Postmodern Conservative


Being Postmodern and Conservative

It’s an honor and a privilege to write my first postmodern and conservative post for our new home at the National Review Online.

There is, as there is for every genuinely innovative and disruptive idea, a dispute over who invented the brand “postmodern conservative.” Well, I naturally think I did, with the publication of my Postmodernism Rightly Understood (1999). I have to admit I didn’t actually use the phrase “postmodern conservative” until later. The idea of being postmodern and conservative can be found in the work of John Courtney Murray, Walker Percy, Aleksandr Solzhenitsyn, and Vaclav Havel, and it is a characteristic feature of indigenous American Thomism and anti-Communist dissident thought.

To be postmodern and conservative is to deconstruct other uses of “postmodern” by beginning with the obvious. To be postmodern means to be about conserving what’s true and good about the modern world, as well sustaining or restoring what’s true and good about various premodern forms of thought and life. It is also, as Solzhenitsyn explained, about criticizing the modern world for its excessive materialism and its replacement of God and virtue with legalism, and the medieval world for its excessively single-minded focus on spiritual life or the soul at the expense of the body.

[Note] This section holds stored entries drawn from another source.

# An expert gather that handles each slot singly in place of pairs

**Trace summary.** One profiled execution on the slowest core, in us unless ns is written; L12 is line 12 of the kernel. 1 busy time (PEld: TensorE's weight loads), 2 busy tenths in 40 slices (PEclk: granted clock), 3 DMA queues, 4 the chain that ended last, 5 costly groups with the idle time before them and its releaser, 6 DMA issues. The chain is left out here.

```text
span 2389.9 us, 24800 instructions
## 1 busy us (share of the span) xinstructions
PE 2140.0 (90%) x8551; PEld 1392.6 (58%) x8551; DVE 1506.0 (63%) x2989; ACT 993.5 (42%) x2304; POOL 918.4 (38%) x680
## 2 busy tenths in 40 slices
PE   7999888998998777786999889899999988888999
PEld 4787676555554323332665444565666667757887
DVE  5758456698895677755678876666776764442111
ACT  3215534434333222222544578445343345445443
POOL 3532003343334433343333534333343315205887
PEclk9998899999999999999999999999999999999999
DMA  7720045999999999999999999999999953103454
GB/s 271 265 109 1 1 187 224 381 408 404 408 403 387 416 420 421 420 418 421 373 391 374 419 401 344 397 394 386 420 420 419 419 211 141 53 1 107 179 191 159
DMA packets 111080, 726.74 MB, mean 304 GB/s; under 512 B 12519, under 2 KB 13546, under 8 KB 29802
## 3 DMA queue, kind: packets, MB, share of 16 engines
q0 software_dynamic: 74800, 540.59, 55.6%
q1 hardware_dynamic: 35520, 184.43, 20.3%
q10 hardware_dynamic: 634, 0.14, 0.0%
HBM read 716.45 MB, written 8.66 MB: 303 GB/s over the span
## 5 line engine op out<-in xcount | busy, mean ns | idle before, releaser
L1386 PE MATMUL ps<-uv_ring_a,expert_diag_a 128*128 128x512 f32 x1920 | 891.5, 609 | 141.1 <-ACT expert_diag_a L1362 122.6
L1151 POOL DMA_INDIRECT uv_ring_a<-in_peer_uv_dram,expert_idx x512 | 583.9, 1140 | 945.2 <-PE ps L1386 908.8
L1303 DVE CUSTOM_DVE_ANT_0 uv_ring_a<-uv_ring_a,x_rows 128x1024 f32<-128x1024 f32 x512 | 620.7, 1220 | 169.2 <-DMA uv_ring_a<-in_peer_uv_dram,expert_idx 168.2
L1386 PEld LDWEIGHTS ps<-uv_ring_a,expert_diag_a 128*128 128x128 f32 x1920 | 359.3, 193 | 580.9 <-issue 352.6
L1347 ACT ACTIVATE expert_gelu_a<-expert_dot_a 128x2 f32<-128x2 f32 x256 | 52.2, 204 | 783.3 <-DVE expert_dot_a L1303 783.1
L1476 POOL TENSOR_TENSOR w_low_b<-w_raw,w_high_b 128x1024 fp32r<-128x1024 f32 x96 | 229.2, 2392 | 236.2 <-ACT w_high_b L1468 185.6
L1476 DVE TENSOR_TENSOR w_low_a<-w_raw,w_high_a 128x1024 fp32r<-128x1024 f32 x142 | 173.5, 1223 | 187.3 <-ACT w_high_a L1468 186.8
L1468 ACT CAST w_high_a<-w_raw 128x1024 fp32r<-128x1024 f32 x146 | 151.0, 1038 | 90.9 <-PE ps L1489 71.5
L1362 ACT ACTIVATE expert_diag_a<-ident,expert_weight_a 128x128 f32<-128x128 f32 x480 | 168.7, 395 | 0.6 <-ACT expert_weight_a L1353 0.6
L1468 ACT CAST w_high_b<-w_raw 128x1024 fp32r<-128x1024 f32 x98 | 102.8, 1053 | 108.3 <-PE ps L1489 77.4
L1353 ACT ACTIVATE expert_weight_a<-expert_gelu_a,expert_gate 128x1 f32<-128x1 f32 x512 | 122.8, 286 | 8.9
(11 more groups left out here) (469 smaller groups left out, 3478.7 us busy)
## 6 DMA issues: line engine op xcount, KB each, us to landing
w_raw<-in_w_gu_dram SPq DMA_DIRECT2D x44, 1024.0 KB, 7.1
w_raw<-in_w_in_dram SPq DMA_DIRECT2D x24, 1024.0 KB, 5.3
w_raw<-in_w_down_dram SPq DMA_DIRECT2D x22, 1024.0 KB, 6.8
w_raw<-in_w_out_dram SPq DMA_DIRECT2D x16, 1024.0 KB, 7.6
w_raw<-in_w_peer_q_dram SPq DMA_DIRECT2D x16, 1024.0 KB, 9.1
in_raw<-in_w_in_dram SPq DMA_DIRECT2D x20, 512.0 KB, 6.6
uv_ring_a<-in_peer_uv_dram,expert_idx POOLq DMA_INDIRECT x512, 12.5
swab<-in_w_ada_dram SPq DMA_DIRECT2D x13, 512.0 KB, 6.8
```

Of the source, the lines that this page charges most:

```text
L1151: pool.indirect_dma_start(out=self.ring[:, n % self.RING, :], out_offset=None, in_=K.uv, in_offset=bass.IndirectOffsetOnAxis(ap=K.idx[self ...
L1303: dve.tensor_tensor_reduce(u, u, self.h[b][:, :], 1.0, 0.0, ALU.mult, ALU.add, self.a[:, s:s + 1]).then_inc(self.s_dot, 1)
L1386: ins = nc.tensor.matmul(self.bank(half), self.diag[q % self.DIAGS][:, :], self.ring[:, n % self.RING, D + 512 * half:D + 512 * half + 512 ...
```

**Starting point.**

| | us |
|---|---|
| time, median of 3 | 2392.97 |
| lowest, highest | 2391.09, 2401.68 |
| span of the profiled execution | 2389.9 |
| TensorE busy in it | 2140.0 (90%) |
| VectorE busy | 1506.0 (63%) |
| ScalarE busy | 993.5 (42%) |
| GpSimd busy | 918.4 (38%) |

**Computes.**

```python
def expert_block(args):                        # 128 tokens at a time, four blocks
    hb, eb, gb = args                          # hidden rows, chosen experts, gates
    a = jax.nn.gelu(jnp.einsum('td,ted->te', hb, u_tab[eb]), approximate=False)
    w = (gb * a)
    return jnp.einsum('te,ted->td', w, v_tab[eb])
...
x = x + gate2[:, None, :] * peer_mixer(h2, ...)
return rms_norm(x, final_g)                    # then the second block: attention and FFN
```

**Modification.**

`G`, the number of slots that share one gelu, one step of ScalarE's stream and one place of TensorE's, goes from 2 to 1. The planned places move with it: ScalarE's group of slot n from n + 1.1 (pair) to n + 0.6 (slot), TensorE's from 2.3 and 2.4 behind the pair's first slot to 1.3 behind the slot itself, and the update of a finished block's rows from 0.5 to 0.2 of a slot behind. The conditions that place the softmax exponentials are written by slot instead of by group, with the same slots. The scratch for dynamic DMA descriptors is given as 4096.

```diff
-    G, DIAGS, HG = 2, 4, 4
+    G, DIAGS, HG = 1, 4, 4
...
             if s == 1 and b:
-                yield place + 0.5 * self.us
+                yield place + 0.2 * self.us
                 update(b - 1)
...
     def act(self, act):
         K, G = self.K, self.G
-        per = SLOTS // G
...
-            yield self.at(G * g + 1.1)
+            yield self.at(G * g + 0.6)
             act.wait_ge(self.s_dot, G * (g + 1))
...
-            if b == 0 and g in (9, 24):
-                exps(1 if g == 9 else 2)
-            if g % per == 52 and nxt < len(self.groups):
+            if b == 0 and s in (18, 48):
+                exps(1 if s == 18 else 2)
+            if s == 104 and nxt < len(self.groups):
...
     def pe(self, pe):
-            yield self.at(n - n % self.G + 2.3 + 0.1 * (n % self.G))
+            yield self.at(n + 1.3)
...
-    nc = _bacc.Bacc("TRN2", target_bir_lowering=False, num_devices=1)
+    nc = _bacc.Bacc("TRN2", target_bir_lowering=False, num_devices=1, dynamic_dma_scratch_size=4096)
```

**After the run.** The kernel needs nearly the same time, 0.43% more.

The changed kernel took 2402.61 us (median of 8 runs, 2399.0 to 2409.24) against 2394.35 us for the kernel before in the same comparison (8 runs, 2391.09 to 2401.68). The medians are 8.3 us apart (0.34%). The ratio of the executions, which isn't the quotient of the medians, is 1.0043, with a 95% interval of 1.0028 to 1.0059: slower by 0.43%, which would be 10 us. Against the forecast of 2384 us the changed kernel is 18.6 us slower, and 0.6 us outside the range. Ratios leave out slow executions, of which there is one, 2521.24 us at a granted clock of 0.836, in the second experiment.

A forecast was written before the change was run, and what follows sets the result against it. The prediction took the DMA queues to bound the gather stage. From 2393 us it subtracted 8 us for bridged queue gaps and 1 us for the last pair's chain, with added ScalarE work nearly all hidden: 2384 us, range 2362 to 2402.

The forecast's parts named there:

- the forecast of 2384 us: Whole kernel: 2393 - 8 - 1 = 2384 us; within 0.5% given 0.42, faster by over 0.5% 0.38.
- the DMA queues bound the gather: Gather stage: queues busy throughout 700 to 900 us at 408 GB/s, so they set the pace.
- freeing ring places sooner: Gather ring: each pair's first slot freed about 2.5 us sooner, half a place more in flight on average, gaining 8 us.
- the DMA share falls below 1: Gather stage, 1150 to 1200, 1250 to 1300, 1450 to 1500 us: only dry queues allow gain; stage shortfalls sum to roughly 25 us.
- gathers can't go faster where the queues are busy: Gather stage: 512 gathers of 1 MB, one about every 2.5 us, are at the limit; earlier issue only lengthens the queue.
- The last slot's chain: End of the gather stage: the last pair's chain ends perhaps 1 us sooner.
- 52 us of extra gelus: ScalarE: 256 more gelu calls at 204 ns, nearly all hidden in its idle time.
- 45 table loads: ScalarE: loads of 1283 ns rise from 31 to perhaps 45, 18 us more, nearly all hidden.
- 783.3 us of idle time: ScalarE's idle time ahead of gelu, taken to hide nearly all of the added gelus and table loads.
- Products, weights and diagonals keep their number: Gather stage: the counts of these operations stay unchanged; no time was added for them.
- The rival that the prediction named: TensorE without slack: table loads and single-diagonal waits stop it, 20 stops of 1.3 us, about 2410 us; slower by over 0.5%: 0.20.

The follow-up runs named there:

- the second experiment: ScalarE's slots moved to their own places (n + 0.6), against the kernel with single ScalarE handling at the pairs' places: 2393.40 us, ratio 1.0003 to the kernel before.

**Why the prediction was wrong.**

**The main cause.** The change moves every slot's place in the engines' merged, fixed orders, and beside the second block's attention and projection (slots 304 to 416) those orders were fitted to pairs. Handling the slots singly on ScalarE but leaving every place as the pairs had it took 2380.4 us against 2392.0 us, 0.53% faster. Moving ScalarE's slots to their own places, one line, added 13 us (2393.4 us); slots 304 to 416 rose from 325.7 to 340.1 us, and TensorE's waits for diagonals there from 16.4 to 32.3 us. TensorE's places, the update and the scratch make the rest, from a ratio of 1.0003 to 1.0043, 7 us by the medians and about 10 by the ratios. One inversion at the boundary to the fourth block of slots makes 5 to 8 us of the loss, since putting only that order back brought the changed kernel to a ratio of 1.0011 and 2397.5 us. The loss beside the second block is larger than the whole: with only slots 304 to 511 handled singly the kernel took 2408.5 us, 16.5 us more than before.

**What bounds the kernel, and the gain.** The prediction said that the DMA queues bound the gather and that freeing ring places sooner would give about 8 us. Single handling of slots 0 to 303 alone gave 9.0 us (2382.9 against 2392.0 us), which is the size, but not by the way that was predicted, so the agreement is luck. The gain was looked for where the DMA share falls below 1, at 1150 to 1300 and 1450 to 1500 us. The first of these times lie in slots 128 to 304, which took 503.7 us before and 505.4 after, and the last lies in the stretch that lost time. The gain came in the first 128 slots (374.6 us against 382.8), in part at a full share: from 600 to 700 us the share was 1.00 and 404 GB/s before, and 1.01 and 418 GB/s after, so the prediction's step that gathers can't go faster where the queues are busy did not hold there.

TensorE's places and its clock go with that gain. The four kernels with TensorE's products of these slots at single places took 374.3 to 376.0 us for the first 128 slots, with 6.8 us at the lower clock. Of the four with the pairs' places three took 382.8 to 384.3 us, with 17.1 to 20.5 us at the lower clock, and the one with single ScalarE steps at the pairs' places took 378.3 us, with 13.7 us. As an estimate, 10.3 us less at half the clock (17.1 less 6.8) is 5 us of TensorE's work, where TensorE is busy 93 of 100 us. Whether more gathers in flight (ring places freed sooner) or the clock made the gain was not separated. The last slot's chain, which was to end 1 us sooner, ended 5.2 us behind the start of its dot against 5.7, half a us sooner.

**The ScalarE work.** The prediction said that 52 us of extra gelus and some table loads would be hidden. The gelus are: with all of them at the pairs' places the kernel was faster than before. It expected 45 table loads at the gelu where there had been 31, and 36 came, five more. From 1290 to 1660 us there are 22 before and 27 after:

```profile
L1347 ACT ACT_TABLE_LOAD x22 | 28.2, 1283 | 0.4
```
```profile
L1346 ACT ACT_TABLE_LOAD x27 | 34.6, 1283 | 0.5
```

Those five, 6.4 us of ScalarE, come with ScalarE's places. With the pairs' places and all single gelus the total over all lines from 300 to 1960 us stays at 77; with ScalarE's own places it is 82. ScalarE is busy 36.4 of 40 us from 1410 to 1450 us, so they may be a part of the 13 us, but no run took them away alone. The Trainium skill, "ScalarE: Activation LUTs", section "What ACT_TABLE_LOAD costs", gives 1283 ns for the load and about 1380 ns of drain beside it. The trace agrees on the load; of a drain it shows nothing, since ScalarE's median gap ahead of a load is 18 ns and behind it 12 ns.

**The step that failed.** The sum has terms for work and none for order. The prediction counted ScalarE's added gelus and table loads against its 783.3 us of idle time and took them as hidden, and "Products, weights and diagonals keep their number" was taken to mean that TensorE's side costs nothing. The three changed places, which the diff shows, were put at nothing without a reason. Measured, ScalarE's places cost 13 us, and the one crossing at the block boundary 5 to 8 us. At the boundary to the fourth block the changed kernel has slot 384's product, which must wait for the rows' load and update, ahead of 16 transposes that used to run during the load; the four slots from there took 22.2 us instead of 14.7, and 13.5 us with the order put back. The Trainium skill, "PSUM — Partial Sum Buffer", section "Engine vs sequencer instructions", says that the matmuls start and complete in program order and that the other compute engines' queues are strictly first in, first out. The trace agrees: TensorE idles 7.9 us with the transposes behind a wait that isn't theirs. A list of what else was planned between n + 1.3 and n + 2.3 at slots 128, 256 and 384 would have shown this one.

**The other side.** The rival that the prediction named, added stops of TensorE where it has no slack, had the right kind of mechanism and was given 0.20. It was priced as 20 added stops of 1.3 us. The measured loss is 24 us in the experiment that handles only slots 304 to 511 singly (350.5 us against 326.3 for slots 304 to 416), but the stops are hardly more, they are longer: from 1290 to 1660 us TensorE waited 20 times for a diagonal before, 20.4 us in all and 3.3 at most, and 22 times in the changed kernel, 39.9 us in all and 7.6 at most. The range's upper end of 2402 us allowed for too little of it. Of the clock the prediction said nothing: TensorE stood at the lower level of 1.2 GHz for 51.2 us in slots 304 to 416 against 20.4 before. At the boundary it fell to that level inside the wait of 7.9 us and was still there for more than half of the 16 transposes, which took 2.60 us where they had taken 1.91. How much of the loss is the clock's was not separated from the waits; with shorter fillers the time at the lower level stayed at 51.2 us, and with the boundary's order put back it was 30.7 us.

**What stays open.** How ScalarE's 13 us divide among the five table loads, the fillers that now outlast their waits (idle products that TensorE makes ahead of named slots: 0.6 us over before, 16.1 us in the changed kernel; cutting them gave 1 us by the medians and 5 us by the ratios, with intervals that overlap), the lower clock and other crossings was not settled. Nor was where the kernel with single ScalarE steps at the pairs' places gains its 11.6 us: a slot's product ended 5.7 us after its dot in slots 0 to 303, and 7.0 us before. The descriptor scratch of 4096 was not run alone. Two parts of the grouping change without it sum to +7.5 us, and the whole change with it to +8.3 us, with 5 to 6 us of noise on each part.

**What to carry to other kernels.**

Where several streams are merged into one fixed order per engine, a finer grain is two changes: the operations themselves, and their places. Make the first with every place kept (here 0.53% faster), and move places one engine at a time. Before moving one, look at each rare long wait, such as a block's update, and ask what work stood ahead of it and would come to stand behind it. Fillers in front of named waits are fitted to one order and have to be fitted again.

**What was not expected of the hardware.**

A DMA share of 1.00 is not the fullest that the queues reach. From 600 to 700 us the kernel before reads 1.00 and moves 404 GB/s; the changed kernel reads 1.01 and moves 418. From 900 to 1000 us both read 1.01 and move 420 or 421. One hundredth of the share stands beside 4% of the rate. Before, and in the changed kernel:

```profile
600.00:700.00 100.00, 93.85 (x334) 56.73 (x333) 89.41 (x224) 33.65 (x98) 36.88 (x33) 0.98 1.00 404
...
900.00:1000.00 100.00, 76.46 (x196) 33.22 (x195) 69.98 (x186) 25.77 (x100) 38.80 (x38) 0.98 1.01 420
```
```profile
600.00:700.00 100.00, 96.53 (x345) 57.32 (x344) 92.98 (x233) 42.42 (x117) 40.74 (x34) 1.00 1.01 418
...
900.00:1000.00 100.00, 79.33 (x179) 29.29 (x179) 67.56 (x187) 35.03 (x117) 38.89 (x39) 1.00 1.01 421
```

One of our conservative criticisms of purely modern thought is its prejudice in favor of endless innovation, which can be seen, for example, in its overly technological view of science. Maybe the purest sources of modern thought these days is the hyper-libertarianism of some economists and Silicon Valley technologists, which points in the direct of transhumanism. The false hope is that through techno-innovation we can become better or freer than human, a hope that depends on ungratefully misunderstanding how stuck and how blessed we are to be beings born to know, love, and die. That’s not to say that we believe, as do those existentialists, that death is the final word about who each of us is.

So to be postmodern and conservative is to take our stand somewhere between the traditionalists and the libertarians. The traditionalists focus is on who each of us is as a relational being with duties and loyalties to particular persons and places. The libertarians — or, to be more clear, the individualists — focus on who each of us is as an irreducibly free person with inalienable rights, a person who can’t be reduced to a part of some whole greater than himself or herself. A postmodern conservative is about showing how a free person with rights is also a relational person with duties. The truth is that each of us is a unique and irreplaceable free and relational person.

We don’t agree with some traditionalists that the cure for what ails us is somehow a return to a way of life that corresponds to a different or earlier form of the division of labor. We’re not for going back to Wendell Berry’s farm or Alasdair MacIntyre’s medieval village (or polis). There’s no reason that modern technology can’t serve dignified human ends, and we should, as Solzhenitsyn said, embrace its challenge as yet another trial of our free will. We even can talk up what’s good about shopping at Walmart (a godsend for a large family in which both parents earn modest incomes) or eating at Waffle House.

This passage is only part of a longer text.